Membrane air dryers depress the incoming dew point. Membrane air dryers tend to change the dew point by a fixed increment, meaning that if the membrane air dryer can lower the dew point by 60 C, it will do this whether the incoming air has a dew point of 50 C or 10 C. The pressure of incoming air also affects the ability of the membrane to dry the incoming air, and a higher inlet pressure will typically yield a larger drop in dew point than a lower inlet pressure. This is largely due to the increased partial pressure differential between the gas-water mixture on the wet side and dry side of the membrane.

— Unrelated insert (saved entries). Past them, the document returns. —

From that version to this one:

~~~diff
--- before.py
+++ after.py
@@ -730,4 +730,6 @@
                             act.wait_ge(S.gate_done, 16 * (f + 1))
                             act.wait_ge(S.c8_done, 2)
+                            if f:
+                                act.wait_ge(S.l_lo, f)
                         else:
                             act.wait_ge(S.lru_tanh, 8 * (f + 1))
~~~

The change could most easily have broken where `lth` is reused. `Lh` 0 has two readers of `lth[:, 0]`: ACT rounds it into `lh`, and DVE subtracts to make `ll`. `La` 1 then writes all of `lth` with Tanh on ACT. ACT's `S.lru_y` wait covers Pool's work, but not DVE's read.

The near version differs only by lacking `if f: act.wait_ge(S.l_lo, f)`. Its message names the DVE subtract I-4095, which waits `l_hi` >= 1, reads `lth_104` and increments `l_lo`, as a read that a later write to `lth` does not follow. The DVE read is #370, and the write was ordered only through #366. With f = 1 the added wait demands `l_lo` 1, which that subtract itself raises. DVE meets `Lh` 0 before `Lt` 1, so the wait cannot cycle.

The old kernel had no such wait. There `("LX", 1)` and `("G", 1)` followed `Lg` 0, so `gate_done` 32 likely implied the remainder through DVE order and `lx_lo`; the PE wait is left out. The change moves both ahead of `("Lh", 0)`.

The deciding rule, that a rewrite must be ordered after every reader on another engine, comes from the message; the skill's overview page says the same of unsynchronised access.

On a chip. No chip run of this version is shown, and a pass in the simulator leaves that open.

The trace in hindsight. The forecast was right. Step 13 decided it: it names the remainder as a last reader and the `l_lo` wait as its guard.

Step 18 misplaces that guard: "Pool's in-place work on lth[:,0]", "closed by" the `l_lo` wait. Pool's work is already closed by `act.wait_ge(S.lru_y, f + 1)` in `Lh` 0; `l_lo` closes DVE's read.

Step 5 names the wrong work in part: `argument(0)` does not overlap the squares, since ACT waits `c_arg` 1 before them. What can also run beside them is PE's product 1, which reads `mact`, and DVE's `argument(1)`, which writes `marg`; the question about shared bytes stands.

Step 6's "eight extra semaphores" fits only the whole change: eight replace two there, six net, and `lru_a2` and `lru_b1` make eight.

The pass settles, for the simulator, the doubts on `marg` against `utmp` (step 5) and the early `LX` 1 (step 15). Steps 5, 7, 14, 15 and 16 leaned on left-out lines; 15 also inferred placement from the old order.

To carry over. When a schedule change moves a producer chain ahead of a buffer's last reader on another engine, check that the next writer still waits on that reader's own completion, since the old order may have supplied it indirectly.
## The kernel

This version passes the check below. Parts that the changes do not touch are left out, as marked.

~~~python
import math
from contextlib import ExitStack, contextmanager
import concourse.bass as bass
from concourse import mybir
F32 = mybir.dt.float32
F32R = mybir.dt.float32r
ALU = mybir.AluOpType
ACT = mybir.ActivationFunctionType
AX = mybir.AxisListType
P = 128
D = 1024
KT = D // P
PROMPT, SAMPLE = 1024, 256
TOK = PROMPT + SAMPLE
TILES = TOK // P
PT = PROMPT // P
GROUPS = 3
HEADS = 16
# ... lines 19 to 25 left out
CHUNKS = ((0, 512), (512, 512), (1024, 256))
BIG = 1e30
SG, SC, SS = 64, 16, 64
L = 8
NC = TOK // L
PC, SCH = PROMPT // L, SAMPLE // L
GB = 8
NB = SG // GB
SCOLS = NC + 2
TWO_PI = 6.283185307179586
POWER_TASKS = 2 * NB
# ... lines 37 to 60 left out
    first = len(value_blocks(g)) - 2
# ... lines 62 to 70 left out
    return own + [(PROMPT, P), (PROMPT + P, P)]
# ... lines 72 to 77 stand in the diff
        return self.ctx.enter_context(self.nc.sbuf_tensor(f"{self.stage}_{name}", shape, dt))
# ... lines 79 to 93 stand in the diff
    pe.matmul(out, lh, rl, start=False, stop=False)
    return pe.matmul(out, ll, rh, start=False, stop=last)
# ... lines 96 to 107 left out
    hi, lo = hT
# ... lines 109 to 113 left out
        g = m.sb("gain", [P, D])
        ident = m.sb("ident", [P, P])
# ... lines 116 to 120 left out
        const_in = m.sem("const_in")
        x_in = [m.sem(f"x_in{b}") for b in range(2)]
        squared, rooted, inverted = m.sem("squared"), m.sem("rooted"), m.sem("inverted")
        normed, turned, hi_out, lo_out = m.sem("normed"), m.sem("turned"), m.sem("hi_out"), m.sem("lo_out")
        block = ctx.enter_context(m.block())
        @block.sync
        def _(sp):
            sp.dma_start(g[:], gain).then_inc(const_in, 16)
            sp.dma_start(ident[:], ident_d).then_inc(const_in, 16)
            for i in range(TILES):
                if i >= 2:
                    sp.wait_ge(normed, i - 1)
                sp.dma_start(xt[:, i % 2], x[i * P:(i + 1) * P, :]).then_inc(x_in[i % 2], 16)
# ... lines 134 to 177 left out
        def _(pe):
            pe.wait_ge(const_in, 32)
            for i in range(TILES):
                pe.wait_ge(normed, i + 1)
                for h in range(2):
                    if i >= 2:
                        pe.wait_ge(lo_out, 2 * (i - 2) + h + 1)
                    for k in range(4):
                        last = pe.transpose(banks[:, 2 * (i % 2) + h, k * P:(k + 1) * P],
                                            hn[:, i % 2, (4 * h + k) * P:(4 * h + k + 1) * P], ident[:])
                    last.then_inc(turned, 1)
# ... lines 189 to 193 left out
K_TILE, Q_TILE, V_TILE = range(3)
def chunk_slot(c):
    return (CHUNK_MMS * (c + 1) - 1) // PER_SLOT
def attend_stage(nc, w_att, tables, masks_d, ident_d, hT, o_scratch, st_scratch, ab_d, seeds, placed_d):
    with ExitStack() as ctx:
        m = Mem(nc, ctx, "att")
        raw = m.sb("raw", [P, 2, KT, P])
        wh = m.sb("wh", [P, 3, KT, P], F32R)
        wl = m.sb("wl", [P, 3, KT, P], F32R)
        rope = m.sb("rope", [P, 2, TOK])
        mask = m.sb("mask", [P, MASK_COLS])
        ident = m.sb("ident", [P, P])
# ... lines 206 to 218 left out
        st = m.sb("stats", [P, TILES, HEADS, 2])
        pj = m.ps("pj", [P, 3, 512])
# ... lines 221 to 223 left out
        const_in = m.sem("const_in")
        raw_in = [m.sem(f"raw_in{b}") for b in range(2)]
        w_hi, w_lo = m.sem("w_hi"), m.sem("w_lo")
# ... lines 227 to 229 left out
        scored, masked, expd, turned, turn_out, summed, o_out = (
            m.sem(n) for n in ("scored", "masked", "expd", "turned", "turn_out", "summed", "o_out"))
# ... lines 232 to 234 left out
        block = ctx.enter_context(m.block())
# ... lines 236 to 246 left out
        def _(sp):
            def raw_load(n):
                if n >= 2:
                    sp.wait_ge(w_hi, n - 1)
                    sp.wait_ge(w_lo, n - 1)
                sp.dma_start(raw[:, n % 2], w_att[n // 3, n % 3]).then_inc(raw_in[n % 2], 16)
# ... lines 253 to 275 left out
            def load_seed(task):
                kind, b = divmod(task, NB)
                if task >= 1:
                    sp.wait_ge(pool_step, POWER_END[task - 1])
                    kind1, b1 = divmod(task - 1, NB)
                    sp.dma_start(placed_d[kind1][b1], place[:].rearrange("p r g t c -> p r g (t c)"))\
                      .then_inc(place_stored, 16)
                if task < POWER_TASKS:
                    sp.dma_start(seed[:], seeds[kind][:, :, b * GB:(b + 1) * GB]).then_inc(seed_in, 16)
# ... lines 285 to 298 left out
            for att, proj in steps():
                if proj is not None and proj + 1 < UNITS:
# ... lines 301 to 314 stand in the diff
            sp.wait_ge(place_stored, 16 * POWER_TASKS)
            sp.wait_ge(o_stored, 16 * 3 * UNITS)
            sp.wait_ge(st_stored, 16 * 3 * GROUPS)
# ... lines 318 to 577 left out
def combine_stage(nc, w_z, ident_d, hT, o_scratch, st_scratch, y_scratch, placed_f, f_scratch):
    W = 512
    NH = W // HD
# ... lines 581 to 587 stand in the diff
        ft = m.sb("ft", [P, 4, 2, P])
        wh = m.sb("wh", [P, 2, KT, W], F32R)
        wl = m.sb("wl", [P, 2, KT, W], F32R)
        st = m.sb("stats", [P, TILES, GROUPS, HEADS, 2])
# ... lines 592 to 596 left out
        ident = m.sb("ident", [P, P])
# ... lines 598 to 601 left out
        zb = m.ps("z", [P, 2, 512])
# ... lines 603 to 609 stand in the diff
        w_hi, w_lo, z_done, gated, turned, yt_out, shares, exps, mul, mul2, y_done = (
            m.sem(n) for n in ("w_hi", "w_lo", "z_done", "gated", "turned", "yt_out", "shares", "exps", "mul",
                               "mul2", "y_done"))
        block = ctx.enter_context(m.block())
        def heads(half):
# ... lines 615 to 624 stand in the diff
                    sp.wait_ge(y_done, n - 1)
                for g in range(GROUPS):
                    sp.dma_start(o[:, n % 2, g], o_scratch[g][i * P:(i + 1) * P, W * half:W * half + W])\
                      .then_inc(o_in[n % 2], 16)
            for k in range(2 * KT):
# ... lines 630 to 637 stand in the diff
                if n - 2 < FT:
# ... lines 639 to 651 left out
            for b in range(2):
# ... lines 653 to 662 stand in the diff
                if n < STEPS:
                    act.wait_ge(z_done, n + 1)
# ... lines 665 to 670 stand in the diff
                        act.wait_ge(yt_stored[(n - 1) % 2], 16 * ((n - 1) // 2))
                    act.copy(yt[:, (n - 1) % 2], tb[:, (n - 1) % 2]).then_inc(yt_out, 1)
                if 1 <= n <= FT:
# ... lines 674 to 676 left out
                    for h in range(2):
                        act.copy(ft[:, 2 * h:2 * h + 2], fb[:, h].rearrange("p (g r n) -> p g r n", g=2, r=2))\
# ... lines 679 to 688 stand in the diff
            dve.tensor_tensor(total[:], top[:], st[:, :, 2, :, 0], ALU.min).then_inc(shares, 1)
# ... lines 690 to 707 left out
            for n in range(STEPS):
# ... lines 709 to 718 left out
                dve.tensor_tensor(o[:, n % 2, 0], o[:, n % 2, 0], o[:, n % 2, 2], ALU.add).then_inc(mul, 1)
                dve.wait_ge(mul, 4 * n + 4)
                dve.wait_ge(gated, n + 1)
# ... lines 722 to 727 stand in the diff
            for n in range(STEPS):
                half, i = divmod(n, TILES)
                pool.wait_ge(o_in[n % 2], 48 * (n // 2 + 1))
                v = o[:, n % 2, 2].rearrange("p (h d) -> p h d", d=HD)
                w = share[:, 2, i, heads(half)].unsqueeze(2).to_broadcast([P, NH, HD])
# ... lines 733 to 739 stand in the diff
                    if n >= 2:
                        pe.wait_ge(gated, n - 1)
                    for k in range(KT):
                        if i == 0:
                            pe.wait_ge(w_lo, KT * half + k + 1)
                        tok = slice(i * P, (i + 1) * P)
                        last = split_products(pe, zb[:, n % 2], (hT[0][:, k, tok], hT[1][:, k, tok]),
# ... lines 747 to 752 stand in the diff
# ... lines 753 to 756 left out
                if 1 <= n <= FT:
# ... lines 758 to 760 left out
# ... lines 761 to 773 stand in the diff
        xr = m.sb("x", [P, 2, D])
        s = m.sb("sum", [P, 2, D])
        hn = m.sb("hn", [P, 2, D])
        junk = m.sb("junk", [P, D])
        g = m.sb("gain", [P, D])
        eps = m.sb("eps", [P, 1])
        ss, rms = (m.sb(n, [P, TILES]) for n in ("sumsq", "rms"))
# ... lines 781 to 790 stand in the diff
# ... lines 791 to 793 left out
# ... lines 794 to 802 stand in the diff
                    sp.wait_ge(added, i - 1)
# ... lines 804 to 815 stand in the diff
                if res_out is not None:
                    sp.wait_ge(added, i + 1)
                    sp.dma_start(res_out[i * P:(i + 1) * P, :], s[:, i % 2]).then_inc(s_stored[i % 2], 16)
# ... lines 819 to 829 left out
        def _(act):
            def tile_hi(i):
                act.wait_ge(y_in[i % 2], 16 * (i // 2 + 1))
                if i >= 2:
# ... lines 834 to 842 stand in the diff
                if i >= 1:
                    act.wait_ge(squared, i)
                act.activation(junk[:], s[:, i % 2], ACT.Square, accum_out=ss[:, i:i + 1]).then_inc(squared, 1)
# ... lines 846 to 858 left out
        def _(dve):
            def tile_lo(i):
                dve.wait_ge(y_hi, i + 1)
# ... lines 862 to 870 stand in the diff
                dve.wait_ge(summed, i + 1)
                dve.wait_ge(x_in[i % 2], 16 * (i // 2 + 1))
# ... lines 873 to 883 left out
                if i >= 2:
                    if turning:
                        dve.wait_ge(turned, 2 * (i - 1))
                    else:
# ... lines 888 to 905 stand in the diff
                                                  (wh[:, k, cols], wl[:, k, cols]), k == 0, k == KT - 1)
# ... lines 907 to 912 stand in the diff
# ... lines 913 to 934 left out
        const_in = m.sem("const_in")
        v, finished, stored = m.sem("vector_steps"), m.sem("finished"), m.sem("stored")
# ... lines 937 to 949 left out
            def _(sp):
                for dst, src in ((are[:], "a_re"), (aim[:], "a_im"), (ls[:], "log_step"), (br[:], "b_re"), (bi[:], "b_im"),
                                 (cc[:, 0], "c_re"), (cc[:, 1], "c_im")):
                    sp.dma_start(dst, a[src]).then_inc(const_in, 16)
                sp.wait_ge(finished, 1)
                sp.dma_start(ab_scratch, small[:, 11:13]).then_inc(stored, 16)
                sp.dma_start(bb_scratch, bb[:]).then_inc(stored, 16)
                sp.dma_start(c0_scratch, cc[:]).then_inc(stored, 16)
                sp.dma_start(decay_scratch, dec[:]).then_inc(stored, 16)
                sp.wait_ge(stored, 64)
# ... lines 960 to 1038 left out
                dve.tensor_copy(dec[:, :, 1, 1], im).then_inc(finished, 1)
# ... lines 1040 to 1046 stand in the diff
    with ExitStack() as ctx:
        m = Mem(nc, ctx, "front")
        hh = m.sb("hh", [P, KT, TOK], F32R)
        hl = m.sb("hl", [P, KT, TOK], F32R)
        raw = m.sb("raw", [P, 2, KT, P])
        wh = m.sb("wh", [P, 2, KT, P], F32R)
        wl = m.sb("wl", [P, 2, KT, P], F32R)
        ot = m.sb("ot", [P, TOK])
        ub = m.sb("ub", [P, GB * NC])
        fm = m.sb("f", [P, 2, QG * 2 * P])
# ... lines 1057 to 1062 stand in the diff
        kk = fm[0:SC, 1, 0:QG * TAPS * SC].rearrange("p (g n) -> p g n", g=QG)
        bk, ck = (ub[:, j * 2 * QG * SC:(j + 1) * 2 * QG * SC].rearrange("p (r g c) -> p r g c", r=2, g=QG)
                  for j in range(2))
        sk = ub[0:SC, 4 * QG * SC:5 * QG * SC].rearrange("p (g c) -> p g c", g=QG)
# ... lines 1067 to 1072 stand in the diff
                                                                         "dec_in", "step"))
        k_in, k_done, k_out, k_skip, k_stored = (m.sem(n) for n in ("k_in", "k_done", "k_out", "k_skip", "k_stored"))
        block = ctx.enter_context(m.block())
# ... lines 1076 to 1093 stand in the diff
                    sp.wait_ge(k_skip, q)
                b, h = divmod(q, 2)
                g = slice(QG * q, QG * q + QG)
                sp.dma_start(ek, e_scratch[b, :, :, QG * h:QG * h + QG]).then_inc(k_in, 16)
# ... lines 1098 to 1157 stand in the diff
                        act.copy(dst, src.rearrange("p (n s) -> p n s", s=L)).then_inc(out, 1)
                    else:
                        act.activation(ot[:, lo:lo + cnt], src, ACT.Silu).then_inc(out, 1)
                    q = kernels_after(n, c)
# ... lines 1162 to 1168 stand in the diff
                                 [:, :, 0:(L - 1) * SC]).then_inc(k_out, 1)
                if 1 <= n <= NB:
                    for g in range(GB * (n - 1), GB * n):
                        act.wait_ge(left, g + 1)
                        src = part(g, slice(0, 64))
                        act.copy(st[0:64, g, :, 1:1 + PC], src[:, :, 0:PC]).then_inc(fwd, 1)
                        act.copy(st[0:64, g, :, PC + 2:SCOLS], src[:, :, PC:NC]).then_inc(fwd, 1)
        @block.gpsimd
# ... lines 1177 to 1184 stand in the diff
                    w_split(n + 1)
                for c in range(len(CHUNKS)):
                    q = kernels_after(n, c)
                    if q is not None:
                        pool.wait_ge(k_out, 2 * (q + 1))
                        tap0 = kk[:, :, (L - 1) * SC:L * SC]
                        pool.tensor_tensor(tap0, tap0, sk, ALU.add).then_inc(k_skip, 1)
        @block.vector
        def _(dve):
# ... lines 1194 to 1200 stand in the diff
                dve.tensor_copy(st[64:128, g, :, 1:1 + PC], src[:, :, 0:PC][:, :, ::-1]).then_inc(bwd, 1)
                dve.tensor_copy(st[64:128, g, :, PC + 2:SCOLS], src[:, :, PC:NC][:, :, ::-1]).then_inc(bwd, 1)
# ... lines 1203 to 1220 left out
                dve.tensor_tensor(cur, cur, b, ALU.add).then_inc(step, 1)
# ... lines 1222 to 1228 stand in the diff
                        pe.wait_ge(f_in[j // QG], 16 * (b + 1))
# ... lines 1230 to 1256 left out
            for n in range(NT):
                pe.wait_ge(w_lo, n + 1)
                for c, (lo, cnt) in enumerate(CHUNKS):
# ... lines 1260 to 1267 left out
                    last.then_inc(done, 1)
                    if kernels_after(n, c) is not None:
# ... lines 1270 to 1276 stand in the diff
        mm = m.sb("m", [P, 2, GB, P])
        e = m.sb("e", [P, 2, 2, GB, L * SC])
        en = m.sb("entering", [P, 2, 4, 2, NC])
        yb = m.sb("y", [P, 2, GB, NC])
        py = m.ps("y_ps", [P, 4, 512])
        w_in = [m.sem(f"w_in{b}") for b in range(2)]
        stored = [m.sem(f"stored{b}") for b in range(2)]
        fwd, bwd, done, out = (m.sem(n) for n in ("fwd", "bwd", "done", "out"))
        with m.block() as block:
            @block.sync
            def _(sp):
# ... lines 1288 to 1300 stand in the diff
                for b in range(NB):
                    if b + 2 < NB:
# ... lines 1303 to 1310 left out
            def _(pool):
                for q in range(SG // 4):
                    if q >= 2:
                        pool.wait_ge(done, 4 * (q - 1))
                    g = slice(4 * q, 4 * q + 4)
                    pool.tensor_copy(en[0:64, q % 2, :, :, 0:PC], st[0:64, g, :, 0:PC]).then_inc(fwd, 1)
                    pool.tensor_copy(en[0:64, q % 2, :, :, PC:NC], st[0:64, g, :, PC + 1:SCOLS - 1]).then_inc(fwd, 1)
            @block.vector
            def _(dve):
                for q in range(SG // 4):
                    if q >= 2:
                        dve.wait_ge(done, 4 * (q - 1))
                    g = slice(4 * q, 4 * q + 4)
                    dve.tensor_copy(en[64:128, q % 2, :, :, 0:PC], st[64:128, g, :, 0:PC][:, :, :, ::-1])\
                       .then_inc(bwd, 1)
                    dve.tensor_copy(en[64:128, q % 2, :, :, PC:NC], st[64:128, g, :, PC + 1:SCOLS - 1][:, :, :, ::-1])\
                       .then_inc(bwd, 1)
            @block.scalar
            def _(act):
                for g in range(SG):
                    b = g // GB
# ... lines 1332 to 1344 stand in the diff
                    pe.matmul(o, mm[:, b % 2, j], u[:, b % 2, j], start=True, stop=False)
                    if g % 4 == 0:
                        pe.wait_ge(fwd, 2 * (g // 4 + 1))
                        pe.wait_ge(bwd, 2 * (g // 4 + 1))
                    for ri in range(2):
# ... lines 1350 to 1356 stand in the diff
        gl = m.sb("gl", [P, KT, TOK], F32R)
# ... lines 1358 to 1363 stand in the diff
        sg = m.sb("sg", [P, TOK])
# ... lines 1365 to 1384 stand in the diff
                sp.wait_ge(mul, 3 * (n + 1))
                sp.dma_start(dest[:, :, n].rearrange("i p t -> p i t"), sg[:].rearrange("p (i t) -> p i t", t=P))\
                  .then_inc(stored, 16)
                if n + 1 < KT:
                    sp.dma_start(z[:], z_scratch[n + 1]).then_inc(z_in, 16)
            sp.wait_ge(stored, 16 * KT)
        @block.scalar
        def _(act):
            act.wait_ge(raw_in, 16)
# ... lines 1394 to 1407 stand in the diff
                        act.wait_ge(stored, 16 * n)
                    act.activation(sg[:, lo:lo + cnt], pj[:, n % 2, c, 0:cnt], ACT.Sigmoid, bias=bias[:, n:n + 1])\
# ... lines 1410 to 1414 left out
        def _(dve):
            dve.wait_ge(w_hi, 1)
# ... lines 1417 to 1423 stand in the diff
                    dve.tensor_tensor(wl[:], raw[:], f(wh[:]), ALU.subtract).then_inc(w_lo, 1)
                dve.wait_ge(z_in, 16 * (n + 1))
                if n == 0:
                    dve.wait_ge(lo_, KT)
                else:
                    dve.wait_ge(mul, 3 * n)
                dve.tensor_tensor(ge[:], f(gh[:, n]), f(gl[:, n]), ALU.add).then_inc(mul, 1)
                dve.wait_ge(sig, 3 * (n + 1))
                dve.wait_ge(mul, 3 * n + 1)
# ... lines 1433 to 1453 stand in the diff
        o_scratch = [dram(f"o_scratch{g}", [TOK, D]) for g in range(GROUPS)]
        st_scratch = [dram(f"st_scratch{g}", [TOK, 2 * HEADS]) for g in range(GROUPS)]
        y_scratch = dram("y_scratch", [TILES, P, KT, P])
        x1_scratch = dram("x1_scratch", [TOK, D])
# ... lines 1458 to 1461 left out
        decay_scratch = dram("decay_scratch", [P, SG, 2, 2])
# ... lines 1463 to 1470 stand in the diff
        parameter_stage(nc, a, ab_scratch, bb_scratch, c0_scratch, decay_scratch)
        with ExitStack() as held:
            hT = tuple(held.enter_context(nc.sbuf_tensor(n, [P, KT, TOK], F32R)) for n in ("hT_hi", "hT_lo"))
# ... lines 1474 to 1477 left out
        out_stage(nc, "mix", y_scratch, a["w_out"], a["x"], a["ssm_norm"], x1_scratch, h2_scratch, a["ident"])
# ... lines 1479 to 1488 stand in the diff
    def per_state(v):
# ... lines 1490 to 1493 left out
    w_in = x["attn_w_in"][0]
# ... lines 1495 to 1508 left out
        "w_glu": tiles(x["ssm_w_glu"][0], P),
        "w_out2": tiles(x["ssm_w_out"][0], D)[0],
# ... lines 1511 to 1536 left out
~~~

Membrane air dryers are designed to operate continuously. Membrane air dryers are quiet, reliable and require no electricity to operate on compressed gas. If set up and operated properly, membrane dryers can produce extremely low dew points. For this reason they are very common in laboratories, medical facilities and specialty manufacturing environments where limited amounts of high quality compressed air is required. They are usually set up as a point-of-use dryer and provide the best service when used in a second or third stage role. The delicate nature of the equipment and how it is used makes them generally unsuitable for more mainstream or industrial applications. Membrane air dryers are used in pneumatic components, spray painting, laser plenum purge, air bearings, air spindles, medical equipment, air guns and pneumatic brakes for vehicles and trains.